Variation in 16S rRNA between assemblers - how do I know which is real?

Question

I have a low-diversity metagenome (~11 bins > 80% completion). Out of the bins, 3 are of interest to me. None of the lower-completion bins that can be identified are from the group of interest. So let's call the bins of interest 1, 2 and 3.

The raw reads had been assembled separately with MEGAHIT and SPAdes (meta). Out of them, only the SPAdes assembly was binned / refined. There are 3 16S rRNA in the MEGAHIT assembly (x, y, z) and 3 16S rRNA in the SPAdes assembly (a, b, c).

Bin 1 is associated with sequence 'a', which is identical to 'x'.

Bin 2 is linked with SPAdes sequence 'b', which has no MEGAHIT equivalent. Bin 3 is not associated with any 16S rRNA (even with MarkerMAG).

Sequences 'c' and 'z' are very similar. Sequence 'y' is an outlier.

There are small hints from phylogenetics that bin 3 could be associated with sequences c/z. But then, could sequence 'y' just be a misassembly? Or is it that somehow my final bins are missing an entire genome of interest?
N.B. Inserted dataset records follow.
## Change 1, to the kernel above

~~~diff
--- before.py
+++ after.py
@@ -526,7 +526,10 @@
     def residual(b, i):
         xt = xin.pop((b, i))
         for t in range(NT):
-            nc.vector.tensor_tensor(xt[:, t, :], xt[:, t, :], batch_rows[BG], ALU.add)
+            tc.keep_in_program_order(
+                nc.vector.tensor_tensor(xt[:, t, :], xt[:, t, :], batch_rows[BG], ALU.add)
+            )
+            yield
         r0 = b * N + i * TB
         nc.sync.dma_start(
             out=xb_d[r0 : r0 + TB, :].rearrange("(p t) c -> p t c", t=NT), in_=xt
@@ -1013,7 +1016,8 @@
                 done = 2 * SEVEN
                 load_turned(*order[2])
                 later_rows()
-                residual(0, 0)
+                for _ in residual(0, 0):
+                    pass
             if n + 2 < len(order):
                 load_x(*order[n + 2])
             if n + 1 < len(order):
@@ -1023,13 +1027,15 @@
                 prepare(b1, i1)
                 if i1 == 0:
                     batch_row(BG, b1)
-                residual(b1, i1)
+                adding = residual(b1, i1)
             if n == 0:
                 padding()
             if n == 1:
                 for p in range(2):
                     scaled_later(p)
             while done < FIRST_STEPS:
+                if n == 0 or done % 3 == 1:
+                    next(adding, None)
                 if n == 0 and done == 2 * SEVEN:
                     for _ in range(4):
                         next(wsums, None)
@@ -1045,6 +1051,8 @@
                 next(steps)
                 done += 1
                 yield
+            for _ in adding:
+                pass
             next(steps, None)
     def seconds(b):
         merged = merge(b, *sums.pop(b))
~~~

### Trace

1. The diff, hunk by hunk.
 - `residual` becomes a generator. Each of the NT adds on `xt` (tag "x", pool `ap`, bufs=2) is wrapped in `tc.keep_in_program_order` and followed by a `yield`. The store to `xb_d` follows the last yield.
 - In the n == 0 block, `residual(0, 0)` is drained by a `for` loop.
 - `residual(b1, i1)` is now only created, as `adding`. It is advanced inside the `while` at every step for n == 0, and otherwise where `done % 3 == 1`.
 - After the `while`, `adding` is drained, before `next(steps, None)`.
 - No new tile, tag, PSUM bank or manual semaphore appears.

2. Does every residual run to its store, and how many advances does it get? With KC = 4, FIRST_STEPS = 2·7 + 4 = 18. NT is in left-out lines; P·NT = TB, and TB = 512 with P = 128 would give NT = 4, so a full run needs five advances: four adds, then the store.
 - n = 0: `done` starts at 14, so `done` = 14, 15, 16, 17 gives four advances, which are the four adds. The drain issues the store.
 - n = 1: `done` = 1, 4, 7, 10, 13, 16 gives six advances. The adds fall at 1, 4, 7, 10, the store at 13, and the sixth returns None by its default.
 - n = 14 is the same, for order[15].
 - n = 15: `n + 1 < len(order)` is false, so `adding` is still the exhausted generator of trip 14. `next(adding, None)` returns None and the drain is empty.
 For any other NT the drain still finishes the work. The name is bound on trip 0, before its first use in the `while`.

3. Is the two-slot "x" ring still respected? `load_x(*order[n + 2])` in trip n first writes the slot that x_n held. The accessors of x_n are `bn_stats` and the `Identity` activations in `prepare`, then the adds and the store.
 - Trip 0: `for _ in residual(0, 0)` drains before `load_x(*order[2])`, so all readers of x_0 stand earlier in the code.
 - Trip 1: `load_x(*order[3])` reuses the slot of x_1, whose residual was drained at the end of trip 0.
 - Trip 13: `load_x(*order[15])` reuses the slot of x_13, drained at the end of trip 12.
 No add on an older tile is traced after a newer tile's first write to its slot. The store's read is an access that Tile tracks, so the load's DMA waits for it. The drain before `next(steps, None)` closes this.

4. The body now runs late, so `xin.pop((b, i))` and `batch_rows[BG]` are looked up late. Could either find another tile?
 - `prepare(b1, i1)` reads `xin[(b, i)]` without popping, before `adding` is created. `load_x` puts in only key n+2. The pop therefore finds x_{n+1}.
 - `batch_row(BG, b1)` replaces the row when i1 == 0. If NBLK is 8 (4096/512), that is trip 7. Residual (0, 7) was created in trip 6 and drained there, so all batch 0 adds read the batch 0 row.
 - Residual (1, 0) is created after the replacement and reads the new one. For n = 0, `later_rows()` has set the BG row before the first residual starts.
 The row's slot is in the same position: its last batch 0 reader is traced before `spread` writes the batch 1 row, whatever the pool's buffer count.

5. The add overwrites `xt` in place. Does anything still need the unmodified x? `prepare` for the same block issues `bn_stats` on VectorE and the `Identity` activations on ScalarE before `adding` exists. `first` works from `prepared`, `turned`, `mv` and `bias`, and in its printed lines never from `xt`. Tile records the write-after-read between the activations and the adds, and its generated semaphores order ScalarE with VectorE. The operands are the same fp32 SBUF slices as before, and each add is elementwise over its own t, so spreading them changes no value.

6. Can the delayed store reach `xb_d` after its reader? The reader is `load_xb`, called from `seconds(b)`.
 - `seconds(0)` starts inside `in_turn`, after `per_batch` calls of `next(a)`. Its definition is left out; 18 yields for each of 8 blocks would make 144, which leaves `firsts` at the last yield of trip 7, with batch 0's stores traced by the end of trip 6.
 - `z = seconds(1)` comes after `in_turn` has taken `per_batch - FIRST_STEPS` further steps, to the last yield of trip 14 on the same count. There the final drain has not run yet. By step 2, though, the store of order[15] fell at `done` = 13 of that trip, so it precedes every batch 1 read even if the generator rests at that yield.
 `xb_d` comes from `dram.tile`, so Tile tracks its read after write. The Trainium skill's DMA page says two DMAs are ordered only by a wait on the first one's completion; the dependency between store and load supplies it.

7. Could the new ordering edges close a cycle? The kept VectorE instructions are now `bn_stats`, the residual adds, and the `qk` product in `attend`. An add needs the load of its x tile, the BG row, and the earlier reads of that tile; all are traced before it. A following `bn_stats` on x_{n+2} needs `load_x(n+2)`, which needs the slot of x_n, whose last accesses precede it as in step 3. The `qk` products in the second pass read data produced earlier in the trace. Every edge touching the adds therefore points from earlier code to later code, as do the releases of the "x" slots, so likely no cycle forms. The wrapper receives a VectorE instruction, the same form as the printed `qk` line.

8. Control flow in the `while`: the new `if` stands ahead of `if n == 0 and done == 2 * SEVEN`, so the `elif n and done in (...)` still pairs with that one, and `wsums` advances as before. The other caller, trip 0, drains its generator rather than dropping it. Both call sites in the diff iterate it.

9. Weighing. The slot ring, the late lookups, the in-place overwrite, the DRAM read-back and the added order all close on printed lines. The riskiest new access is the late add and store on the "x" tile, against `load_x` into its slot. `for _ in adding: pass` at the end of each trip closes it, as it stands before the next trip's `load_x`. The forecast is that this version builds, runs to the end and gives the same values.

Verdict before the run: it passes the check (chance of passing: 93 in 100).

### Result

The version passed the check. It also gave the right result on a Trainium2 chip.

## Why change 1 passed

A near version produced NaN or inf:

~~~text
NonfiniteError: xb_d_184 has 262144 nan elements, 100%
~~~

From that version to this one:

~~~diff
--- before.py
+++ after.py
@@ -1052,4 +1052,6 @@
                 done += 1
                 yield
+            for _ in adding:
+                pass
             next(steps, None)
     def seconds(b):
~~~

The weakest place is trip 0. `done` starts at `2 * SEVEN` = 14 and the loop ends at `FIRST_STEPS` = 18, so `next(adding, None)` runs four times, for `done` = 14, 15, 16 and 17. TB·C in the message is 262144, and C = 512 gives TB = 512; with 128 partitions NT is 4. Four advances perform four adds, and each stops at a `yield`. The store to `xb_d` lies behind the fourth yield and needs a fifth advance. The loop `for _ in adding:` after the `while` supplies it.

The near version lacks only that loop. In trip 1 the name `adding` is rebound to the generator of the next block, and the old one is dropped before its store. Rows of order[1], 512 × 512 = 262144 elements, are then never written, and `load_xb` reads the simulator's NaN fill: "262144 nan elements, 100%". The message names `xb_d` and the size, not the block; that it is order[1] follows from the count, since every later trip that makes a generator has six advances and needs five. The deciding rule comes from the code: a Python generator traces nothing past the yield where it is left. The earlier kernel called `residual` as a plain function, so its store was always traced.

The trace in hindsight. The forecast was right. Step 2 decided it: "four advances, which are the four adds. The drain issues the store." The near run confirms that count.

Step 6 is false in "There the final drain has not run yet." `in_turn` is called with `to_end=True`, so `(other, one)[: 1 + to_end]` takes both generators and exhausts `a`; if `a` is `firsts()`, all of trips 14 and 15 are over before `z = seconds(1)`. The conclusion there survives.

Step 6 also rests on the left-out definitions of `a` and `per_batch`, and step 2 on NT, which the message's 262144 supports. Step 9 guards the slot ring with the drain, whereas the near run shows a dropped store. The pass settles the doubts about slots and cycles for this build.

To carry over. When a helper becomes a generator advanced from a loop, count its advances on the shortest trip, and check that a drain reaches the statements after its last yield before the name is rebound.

If the 16S rRNA for 'y' is real, I would expect a genome divergent enough from the others that it wouldn't get binned together with them. This is what I am trying to understand. Would you happen to have any advice / suggestions on what I could to to test this?

Initial approach: assessing scaffold quality with the BBMap stats.sh . It's a bit difficult to tell, since SPAdes has about 10x more contigs. Worse N50/N90 but more long contigs and a better 'general assembly score'.

Additional thoughts: The new bins seem too divergent from known genomes to use a reference for misassembly estimation.

Thank you for your time!

Answer 1

This is easy @Laura - I'm a bit surprised by the results Spades meta didn't have a good reputation, but the criteria assessed was not what you are looking for.

Anyway take all outputs and place them in large multi-species alignment,

• e.g. for each output perform a Blast for maximum genetic diversity for each sequence and sample across the large Blast output. Take note if there are multiple partial hits against diverse bacteria (online Blast has a diagrammatical summary).
• You have a good understanding of your taxonomic group and intersperse that with other stuff, i.e. fill in the diversity.
• Assemble it, e.g. muscle5 superfast option.
• Perform a split decomposition phylogeny or equivalent which identifies phylogenetic networks.

SplitsTree is the historic package for this and it turns out that split decomposition was not the best, I think "neighornet" was superior. What this is does is identify mosaic gene signal in your data. It provides a visual representation. Thus if your data is a artifactual mix of two or more taxa this will cause a network effect between the two parents and your newly mis-assembled sequence will sit between the two in a two "diamond same". This is the antonym of a bifurcating phylogeny.

The final step is the assembly that produces sequences that minimises phylogenetic networks is the true sequence. If you've not encountered split-decomposition/networks before a verbal explanation might seem confusing but when you run through a few examples and try it on your data you'll get the grasp.